▸ **What is required**: The job is to find each line in the entries holding the string "lines" and copy that line.

*** Extracted material ***

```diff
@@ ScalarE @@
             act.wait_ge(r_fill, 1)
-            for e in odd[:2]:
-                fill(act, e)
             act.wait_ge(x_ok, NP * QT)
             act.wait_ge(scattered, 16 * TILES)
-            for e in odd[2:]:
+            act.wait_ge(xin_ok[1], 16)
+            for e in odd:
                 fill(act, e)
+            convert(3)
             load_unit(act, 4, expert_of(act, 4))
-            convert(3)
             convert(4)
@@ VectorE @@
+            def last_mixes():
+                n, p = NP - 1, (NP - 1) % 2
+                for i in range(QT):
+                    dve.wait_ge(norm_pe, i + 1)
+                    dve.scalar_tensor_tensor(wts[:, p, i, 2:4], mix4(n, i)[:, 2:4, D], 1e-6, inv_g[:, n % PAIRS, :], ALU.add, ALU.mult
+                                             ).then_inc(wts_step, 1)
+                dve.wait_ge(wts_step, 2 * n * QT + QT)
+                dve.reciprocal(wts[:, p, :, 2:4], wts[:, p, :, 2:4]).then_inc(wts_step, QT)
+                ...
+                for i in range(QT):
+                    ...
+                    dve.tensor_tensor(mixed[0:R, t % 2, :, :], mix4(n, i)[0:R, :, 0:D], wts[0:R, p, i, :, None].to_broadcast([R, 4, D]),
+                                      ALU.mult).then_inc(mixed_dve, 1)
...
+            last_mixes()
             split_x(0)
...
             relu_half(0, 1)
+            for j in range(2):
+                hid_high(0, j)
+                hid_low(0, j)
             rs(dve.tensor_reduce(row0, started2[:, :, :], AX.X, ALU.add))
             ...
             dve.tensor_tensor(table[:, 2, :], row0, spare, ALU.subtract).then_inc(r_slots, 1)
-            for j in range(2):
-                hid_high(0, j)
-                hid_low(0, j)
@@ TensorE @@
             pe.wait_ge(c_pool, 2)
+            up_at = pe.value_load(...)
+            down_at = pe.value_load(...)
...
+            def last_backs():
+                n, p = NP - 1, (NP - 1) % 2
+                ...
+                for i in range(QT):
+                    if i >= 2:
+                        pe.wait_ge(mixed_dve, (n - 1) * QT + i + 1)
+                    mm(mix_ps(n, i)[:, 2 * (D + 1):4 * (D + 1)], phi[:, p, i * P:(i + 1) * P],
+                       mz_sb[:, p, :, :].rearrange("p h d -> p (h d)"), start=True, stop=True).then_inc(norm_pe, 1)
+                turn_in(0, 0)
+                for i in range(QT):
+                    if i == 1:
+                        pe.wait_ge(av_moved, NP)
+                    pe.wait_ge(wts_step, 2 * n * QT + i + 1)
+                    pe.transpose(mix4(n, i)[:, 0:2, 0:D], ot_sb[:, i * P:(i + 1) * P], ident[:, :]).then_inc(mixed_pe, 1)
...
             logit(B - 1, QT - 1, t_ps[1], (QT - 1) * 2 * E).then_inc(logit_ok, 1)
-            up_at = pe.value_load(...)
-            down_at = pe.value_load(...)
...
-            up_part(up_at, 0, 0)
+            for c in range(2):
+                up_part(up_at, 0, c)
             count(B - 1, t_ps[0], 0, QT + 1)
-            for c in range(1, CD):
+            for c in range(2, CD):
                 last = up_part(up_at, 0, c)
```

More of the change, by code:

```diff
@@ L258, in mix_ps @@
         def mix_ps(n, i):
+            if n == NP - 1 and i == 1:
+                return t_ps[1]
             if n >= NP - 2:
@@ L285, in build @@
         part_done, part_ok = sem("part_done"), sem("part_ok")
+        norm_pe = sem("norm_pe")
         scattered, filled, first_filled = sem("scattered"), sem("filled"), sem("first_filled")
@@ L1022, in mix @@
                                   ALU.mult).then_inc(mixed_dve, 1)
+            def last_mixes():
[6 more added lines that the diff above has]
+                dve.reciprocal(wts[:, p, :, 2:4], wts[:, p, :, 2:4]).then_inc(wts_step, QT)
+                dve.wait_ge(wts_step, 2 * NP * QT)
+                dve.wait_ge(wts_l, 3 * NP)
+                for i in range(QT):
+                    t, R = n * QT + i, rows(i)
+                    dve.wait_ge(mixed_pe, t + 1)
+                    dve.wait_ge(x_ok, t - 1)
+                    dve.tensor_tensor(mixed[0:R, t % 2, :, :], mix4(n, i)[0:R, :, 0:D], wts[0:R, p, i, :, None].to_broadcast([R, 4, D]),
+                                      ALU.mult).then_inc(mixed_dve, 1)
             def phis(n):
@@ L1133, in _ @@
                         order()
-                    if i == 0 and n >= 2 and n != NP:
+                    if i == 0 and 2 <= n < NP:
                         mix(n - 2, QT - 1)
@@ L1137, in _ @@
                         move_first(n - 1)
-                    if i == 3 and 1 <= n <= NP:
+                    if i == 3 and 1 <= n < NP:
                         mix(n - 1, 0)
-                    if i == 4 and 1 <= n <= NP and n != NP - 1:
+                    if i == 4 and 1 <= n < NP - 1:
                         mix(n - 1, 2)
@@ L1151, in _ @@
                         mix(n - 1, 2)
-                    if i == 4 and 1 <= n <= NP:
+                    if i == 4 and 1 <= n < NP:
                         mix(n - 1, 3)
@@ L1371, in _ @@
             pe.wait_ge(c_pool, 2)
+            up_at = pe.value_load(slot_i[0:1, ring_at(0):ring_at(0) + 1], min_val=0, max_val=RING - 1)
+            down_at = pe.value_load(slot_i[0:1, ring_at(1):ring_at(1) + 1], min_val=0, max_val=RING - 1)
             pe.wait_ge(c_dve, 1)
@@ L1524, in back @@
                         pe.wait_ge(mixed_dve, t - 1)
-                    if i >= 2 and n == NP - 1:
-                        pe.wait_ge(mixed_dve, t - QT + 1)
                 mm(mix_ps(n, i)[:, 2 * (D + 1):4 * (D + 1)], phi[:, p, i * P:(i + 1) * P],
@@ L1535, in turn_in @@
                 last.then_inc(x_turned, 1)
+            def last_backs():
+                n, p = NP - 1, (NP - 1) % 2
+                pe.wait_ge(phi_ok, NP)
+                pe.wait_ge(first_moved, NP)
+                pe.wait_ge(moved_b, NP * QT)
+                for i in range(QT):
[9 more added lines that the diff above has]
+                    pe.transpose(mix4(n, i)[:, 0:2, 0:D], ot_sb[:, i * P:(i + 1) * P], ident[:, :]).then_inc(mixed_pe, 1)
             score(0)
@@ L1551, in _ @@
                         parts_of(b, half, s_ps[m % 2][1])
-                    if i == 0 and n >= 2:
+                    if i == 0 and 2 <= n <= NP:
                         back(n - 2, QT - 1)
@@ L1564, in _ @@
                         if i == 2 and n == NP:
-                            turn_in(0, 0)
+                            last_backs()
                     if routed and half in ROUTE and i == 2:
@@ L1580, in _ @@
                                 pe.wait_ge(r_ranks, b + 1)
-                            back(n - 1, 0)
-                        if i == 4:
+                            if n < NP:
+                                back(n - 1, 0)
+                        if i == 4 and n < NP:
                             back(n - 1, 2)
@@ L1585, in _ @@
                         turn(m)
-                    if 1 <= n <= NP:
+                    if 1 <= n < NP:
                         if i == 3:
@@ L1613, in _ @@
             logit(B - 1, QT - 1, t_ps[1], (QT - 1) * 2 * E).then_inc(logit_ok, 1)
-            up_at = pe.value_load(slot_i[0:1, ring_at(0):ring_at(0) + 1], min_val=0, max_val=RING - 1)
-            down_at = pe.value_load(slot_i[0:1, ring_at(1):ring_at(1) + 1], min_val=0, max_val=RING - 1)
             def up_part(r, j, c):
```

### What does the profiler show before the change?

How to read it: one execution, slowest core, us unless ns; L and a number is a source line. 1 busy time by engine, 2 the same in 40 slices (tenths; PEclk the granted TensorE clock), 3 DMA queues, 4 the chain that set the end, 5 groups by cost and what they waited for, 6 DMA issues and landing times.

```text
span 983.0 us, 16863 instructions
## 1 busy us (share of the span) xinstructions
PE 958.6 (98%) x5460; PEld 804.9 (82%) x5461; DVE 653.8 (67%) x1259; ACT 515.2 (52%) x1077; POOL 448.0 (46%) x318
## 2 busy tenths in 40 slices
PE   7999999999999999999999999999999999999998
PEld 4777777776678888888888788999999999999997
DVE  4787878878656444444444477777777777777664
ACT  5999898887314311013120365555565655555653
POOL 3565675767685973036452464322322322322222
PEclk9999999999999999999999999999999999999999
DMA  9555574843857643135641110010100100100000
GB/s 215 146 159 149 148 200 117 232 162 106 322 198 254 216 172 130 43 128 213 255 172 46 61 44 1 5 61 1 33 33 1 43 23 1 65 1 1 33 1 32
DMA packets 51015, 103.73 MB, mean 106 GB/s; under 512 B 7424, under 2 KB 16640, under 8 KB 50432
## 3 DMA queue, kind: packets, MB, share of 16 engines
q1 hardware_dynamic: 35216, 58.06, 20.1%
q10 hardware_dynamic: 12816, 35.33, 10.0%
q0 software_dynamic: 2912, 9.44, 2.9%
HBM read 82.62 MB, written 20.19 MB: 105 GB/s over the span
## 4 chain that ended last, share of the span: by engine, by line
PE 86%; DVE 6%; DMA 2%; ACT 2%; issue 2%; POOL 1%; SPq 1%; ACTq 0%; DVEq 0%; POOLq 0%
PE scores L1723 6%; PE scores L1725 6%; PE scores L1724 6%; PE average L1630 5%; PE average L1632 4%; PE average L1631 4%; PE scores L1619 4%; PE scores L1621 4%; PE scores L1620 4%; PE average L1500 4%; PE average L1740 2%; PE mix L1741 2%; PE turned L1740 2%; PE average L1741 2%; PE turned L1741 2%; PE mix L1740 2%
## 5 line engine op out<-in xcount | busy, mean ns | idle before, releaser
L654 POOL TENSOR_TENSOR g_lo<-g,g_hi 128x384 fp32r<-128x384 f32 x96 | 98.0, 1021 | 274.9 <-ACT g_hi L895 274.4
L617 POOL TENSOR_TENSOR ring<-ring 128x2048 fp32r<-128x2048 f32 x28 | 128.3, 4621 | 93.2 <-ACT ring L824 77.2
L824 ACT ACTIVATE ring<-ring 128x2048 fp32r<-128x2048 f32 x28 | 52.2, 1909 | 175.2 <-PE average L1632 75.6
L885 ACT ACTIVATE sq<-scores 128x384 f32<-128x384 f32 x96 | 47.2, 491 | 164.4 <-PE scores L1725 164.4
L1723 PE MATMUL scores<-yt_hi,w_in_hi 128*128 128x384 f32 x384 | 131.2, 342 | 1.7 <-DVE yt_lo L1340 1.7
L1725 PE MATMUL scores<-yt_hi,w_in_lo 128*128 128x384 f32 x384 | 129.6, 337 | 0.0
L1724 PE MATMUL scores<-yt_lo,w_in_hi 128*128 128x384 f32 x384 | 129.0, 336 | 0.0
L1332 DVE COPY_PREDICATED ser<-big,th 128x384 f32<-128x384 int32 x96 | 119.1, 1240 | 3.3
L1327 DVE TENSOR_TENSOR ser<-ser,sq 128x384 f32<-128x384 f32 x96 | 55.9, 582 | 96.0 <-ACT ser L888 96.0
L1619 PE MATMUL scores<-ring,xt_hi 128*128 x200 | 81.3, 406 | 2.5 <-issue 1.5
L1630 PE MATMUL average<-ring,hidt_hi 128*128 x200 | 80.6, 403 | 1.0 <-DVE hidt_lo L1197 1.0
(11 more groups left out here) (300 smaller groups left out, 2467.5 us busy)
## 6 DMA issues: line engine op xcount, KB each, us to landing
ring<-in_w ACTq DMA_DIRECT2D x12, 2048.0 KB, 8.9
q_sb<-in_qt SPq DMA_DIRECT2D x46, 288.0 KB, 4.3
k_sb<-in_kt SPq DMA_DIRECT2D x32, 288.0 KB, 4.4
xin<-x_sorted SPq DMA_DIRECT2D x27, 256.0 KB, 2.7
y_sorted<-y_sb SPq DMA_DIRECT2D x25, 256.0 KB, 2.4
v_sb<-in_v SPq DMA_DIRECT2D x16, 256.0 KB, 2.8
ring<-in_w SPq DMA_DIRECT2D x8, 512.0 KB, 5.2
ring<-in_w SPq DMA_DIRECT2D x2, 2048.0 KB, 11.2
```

***
*** Extracted material ***

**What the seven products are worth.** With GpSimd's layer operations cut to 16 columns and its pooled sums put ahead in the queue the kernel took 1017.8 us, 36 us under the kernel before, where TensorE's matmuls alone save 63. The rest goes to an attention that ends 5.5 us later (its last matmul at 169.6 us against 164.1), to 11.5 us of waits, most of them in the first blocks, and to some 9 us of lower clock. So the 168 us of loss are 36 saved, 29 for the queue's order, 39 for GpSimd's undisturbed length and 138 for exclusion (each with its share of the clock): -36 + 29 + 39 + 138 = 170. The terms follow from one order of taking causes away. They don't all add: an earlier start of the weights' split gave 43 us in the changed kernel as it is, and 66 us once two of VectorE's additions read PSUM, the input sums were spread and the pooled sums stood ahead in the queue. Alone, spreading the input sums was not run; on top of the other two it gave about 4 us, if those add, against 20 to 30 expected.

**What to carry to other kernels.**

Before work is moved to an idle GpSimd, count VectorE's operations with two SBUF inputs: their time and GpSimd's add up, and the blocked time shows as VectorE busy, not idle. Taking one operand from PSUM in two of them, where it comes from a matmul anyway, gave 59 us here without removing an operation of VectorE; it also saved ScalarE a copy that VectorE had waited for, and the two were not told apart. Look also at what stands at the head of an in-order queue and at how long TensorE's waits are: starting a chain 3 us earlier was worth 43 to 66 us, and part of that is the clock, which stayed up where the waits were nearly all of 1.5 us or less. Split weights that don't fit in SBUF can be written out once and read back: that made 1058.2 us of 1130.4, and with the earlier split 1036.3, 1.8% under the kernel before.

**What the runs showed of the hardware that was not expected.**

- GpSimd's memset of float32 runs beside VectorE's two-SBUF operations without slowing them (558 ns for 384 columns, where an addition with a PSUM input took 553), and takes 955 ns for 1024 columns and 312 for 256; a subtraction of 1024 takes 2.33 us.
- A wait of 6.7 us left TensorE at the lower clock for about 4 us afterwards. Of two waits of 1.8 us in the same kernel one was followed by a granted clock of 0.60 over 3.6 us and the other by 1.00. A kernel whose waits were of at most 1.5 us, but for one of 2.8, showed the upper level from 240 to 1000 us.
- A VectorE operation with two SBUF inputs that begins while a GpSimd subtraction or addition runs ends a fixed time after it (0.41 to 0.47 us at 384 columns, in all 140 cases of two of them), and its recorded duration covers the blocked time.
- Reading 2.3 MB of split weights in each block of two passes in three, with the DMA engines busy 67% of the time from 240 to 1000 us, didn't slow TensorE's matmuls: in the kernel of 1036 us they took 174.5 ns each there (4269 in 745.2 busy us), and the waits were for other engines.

***

▸ **Answer to this exercise**:
[6 more added lines that the diff above has]
[9 more added lines that the diff above has]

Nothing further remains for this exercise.